Documented Trust Fund and Legal Options
Combustion Engineering, Inc. faced substantial asbestos personal injury litigation arising from its refractory and other asbestos-containing product lines. As a result of that litigation, the company underwent a bankruptcy reorganization process that resulted in the establishment of a dedicated asbestos compensation fund pursuant to Section 524(g) of the United States Bankruptcy Code.
The Combustion Engineering 524(g) Asbestos PI Trust was created specifically to evaluate and compensate individuals who developed asbestos-related diseases from exposure to Combustion Engineering products, including the CE Insulating Block, Castable Block Mix, Castable Mix 204, and Griptex Mineral Wool Block. The 524(g) trust structure is a congressionally authorized mechanism that channels asbestos personal injury claims away from litigation and into an administrative claims process designed to provide fair and consistent compensation to qualifying claimants.

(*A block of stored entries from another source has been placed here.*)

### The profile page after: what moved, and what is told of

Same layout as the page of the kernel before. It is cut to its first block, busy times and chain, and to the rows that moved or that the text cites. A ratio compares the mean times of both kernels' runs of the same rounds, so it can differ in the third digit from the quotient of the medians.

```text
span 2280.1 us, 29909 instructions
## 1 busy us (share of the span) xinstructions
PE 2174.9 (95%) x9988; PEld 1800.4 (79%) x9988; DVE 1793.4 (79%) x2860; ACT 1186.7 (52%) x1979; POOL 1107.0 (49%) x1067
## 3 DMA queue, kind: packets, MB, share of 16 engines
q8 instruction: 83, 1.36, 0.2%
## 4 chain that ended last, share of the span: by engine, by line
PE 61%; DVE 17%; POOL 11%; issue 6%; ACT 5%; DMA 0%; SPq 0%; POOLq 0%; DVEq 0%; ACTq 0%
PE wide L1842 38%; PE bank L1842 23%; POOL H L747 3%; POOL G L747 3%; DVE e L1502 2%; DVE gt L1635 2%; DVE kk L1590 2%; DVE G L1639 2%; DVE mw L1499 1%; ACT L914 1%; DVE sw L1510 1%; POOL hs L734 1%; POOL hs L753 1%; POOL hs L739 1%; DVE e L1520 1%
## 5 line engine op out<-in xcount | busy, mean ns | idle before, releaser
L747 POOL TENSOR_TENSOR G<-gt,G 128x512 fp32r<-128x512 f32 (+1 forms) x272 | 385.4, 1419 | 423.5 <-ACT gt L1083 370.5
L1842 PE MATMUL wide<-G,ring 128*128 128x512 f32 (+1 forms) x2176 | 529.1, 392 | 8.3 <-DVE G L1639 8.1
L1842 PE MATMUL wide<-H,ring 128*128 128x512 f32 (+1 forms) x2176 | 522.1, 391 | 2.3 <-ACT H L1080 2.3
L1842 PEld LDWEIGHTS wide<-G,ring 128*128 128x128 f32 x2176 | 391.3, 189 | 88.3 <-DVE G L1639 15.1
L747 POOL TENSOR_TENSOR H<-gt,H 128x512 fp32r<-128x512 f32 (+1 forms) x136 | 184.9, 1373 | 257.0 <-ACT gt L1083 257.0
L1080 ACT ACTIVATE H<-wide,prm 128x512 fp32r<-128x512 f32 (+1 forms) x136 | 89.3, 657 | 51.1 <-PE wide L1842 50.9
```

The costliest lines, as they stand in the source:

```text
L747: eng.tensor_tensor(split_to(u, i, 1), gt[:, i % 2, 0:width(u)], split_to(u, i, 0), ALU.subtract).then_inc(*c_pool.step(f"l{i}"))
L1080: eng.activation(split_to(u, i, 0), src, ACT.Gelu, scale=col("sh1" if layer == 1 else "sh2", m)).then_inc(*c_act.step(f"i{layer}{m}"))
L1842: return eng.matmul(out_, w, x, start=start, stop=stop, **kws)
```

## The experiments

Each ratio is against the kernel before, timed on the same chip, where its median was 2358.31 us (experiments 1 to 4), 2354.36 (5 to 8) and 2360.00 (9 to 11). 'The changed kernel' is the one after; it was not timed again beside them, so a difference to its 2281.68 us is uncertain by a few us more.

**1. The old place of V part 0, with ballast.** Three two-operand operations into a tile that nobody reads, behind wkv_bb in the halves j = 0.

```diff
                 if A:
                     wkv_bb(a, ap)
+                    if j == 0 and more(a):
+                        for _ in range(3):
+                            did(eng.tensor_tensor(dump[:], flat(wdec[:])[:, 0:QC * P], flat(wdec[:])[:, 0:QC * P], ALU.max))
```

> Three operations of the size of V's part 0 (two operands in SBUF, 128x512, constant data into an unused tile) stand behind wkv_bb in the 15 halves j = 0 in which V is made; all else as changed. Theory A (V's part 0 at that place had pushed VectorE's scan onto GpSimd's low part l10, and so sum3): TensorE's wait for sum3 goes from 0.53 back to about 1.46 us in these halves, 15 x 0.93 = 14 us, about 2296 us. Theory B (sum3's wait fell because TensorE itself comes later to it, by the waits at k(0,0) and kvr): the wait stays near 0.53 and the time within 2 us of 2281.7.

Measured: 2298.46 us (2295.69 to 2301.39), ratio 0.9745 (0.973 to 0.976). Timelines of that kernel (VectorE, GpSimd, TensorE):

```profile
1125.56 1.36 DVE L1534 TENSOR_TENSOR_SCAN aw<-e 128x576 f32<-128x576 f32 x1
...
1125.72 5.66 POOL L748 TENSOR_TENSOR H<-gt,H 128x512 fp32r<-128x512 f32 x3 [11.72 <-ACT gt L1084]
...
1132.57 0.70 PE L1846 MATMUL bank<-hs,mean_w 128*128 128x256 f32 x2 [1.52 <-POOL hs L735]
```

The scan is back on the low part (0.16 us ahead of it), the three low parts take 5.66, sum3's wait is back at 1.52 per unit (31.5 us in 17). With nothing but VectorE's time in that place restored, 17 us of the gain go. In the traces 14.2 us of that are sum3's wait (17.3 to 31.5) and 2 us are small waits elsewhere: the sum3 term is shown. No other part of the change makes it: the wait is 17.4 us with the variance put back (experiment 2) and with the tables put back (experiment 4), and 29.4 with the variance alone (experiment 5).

Eligible claimants are generally individuals who can document occupational exposure to a qualifying Combustion Engineering product and who have been diagnosed with a recognized asbestos-related disease. The trust recognizes standard claim categories that typically include mesothelioma, lung cancer (with qualifying exposure and smoking history documentation), other cancer claims, and nonmalignant disease claims such as asbestosis and pleural disease. Specific eligibility criteria, exposure requirements, and claim values are governed by the trust’s Trust Distribution Procedures (TDP), which are publicly available documents.
Individuals who were exposed to these products — or family members of deceased workers — should consult with an attorney experienced in asbestos trust fund claims. Documentation that supports a claim typically includes employment and work history records, coworker or contractor testimony, product identification evidence (such as invoices, site records, or manufacturer documentation), and complete medical records establishing the asbestos-related diagnosis.
Because trust fund claims are separate from civil litigation, eligible claimants may be able to pursue compensation through the Combustion Engineering 524(g) Asbestos PI Trust even if the statute of limitations for a traditional lawsuit has passed, though applicable deadlines under the trust’s own procedures apply. Prompt consultation with qualified legal counsel is advisable.